Spark — Data processing Platform

Apache Spark is a highly developed engine for data processing on large scale over thousands of compute engines in parallel. This allows maximizing processor capability over these compute engines. Spark has the capability to handle multiple data processing tasks including complex data analytics, streaming analytics, graph analytics as well as scalable machine learning on huge amount of data in the order of Terabytes, Zettabytes and much more.

Apache Spark owns its win to the fundamental idea behind its development — which is to beat the limitations with MapReduce, a key component of Hadoop, thus far its processing power and analytics capability is several magnitudes, 100×, better than MapReduce and with the advantage of an In-memory processing capability in that, it is able to save its data in compute engine’s memory (RAM) and also perform data processing over this data stored in memory, thus eliminating the need for a continuous Input/Output(I/O) of writing/reading data from disk.

To effectively do this, Spark relies on the use of a specialized data model known as Resilient Distributed Dataset (RDD), that can be effectively stored in-memory and allows for various types of operations. RDDs are immutable i.e read-only format of data items that are stored in-memory as well as effectively distributed across clusters of machines, one can think of RDD as a data abstraction over raw data format e.g String, Int, that allows Spark does its work very well.
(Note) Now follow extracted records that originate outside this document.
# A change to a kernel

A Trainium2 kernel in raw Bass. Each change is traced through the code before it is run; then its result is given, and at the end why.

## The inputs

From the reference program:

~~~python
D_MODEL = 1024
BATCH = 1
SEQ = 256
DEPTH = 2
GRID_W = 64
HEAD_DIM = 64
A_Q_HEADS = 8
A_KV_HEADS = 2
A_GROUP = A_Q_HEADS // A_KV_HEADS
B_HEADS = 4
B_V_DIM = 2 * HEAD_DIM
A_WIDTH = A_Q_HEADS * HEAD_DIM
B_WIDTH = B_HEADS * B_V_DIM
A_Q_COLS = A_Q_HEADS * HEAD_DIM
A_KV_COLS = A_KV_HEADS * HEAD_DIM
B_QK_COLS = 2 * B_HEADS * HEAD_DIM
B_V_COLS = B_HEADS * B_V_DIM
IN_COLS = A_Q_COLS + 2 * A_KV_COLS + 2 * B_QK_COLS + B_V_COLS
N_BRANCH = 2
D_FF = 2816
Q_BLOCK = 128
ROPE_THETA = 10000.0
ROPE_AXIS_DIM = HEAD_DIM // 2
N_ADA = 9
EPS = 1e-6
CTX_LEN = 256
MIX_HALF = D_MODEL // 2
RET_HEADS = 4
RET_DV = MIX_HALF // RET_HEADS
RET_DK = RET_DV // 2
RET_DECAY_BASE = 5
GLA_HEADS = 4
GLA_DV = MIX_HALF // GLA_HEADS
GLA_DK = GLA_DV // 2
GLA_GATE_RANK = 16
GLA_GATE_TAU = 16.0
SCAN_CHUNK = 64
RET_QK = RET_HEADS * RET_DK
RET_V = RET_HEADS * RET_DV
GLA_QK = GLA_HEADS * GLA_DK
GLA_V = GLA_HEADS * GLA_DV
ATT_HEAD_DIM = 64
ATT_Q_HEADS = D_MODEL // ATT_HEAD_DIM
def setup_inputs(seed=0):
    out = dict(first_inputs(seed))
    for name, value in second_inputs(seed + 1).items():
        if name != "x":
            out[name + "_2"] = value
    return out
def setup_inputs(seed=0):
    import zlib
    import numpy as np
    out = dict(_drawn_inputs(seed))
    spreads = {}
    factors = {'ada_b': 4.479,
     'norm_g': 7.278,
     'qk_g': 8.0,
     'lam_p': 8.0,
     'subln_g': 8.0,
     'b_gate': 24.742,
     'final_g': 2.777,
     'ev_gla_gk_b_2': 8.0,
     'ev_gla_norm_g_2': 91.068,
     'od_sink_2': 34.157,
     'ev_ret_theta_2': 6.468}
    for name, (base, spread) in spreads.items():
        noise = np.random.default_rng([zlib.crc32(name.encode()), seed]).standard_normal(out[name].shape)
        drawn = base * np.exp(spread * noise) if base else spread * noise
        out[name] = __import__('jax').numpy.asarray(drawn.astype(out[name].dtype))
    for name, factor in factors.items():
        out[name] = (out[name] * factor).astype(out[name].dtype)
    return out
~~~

Spark Data Processing Capabilities.

Structured SQL for Complex Analytics with basic SQL

A well-known capability of Apache Spark is how it allows data scientist to easily perform analysis in an SQL-like format over very large amount of data. Leveraging spark-core internals and abstraction over the underlying RDD, Spark provides what is known as DataFrames, an abstraction that integrates relational processing with Spark’s functional programming API. This is done, by adding structural information to the data to give semi-structure or full structure to the data using schema with column names and with this, a dataset can be directly queried using the column names opening another level to data processing.

Starting at version 1.6 of Spark, there is the Dataset API that comes with the Structured SQL API, it provides a high-level SQL-like capability to somewhat low-level RDD of Spark-core. In literal terms, Dataset API is an abstraction that gives an SQL feel and execution optimization to spark RDD by using the optimized SQL execution engine without also losing the functional operations that come with RDD. Both the Dataset API and Dataframe API forms the Structured SQL API.

MLLib/ML Machine learning for predictive modelling

Spark also provides machine learning capability by providing machine learning algorithms, data featurization algorithms and pipelining capabilities optimized to be implemented to scale over large amount of data. Spark Machine learning library’s goal is summarized thus: to make practical machine learning scalable and easy.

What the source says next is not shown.